Beberapa waktu lalu, saya pernah hampir percaya terhadap “isu” yang dikembangkan orang tentang rasa umami yang dihasilkan oleh bumbu mie Aceh. Kata mereka, rasa gurih itu berasal dari biji ganja yang dicampur dalam bumbu mie tersebut. Mungkinkah?
Antara percaya dan tidak, pastinya saya dibuat penasaran oleh isu tersebut. Rahasia itu perlu diungkap karena menyangkut ihwal haram dan halal. Masalahnya, bagaimana membuktikan adanya campuran bahan haram tersebut?
Salah satu cara paling mudah adalah mengintip saat mereka meracik bumbu rempah-rempah. Biasanya, mereka membeli aneka rempah yang sudah digiling dari pasar bumbu. Kemudian, adonan itu diracik dan ditumis sampai kering sebelum kedai itu disibukkan oleh para pelanggan.
Sebagai penyuka mie Aceh, saya punya obsesi untuk mengungkap rahasia bumbu mie Aceh. Setiap saya tanya bumbu yang digunakan, umumnya mereka menjawab secara detil. Tidak ada yang dirahasiakan. Malah, mereka bersedia mempraktekkan cara meracik bumbu mie Aceh didepan saya.

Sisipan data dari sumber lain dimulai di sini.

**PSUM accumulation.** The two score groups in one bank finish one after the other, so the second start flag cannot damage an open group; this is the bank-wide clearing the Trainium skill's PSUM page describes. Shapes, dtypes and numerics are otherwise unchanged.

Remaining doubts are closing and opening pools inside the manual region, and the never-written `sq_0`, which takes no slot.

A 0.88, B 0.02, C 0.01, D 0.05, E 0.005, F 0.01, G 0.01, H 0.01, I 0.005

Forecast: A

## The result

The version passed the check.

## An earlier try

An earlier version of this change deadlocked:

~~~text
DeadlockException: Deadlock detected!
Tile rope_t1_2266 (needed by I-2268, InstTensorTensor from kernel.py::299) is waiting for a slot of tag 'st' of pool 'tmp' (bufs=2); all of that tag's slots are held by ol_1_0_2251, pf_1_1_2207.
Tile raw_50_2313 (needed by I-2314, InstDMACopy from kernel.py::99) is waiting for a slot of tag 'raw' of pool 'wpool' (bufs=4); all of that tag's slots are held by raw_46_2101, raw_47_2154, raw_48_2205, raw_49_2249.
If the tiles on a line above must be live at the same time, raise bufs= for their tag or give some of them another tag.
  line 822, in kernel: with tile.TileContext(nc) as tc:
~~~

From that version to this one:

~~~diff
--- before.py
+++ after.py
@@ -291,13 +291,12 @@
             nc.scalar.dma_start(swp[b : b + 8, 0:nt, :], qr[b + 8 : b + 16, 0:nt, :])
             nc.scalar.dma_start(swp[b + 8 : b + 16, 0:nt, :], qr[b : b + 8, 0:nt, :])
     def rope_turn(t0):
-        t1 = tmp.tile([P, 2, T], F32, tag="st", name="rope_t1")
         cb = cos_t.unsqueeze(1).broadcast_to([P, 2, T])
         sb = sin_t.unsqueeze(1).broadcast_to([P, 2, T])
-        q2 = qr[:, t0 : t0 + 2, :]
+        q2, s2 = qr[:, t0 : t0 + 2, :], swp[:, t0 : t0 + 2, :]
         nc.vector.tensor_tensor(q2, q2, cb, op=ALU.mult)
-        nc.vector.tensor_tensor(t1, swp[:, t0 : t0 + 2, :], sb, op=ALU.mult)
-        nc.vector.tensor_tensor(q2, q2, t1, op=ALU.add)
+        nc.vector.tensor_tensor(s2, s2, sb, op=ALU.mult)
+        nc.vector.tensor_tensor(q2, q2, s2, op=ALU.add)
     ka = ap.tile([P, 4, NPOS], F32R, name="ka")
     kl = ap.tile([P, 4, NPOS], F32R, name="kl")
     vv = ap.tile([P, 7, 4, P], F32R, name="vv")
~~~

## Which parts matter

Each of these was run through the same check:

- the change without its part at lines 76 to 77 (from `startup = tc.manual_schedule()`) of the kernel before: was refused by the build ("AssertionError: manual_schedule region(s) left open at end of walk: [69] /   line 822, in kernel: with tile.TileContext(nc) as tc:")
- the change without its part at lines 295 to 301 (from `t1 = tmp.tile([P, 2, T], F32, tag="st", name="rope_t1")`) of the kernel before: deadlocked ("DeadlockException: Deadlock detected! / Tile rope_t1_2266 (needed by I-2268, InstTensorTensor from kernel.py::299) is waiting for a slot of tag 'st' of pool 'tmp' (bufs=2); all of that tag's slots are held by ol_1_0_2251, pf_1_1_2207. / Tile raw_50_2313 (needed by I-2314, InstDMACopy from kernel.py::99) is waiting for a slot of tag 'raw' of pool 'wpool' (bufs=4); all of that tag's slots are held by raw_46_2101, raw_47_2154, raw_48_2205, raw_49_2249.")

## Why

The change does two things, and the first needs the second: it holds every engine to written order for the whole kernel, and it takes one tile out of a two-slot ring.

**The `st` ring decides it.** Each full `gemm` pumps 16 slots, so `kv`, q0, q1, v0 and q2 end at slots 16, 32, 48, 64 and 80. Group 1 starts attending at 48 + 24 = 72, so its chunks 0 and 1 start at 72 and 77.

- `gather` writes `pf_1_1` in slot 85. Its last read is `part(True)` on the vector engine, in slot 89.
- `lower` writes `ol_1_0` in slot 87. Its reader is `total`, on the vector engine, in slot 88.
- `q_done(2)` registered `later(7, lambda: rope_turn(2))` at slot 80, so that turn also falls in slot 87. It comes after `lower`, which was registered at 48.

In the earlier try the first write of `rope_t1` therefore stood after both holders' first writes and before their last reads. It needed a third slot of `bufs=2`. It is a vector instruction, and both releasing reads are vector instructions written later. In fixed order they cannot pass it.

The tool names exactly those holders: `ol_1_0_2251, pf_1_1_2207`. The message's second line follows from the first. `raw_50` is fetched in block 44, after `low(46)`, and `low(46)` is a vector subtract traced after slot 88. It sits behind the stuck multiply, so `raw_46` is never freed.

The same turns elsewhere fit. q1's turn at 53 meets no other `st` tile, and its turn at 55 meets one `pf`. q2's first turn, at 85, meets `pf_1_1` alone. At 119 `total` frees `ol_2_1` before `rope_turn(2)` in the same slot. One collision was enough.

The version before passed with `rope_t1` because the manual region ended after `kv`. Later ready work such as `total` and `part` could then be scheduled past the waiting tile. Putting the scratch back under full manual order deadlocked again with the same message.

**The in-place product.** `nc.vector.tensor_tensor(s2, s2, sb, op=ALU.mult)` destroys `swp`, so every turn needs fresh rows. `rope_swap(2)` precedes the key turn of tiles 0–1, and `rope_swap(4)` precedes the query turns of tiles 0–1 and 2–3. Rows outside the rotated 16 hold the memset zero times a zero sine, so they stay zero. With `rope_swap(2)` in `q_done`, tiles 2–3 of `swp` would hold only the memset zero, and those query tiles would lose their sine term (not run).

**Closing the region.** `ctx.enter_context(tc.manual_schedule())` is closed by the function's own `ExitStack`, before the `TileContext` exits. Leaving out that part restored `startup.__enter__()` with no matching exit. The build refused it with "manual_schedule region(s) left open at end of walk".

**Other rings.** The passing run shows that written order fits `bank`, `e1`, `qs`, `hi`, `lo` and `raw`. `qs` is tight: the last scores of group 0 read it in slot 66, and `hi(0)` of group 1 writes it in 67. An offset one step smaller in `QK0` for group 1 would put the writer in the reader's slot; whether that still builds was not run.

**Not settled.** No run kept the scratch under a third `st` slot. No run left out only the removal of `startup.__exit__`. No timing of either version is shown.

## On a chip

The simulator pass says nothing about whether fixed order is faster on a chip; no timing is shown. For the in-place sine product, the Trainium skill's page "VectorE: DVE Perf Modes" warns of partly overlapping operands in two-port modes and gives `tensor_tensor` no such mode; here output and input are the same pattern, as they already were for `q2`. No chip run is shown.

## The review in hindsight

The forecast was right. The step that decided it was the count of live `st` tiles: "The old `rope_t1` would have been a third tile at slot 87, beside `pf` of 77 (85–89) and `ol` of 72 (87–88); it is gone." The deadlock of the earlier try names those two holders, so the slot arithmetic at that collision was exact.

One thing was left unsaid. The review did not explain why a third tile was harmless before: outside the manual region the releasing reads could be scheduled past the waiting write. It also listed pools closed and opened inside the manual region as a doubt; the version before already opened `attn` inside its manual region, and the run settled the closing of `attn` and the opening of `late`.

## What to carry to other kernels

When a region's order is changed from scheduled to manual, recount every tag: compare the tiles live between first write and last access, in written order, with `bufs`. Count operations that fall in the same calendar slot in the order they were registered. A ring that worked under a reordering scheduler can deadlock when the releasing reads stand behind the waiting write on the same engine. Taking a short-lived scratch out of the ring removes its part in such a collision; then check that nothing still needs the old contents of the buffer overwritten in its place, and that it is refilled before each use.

“Ini bumbu kari. Hanya saja kelapa gongseng diganti dengan kacang tanah gongseng. Gunanya supaya adonan lebih kental dan melekat pada mie,” kata si Adek, penjual mie Aceh yang menggunakan arang sebagai bahan bakar memasak mie. Kedainya terletak di Jalan Puteri Ijo Takengon.
“Pasti ada bumbu lain yang kamu tambah, iya kan?” pancing saya.
“Ga ada bang, inilah semua bumbu yang saya gunakan setiap hari,” yakin si Adek sambil terus menumis dan mengaduk-aduk sebelanga bumbu mie Aceh.
“Aku nggak yakin....,” kata saya menunjukkan paras tidak percaya.
“Kalau abang belum yakin, nih saya kasih bumbu dan mie mentah. Coba abang buat sendiri di rumah,” kata si Adek sambil membubuhkan sebungkus bumbu plus 1 kilogram mie kuning kedalam kantong plastik kresek.
“Berapa harganya?” tanya saya.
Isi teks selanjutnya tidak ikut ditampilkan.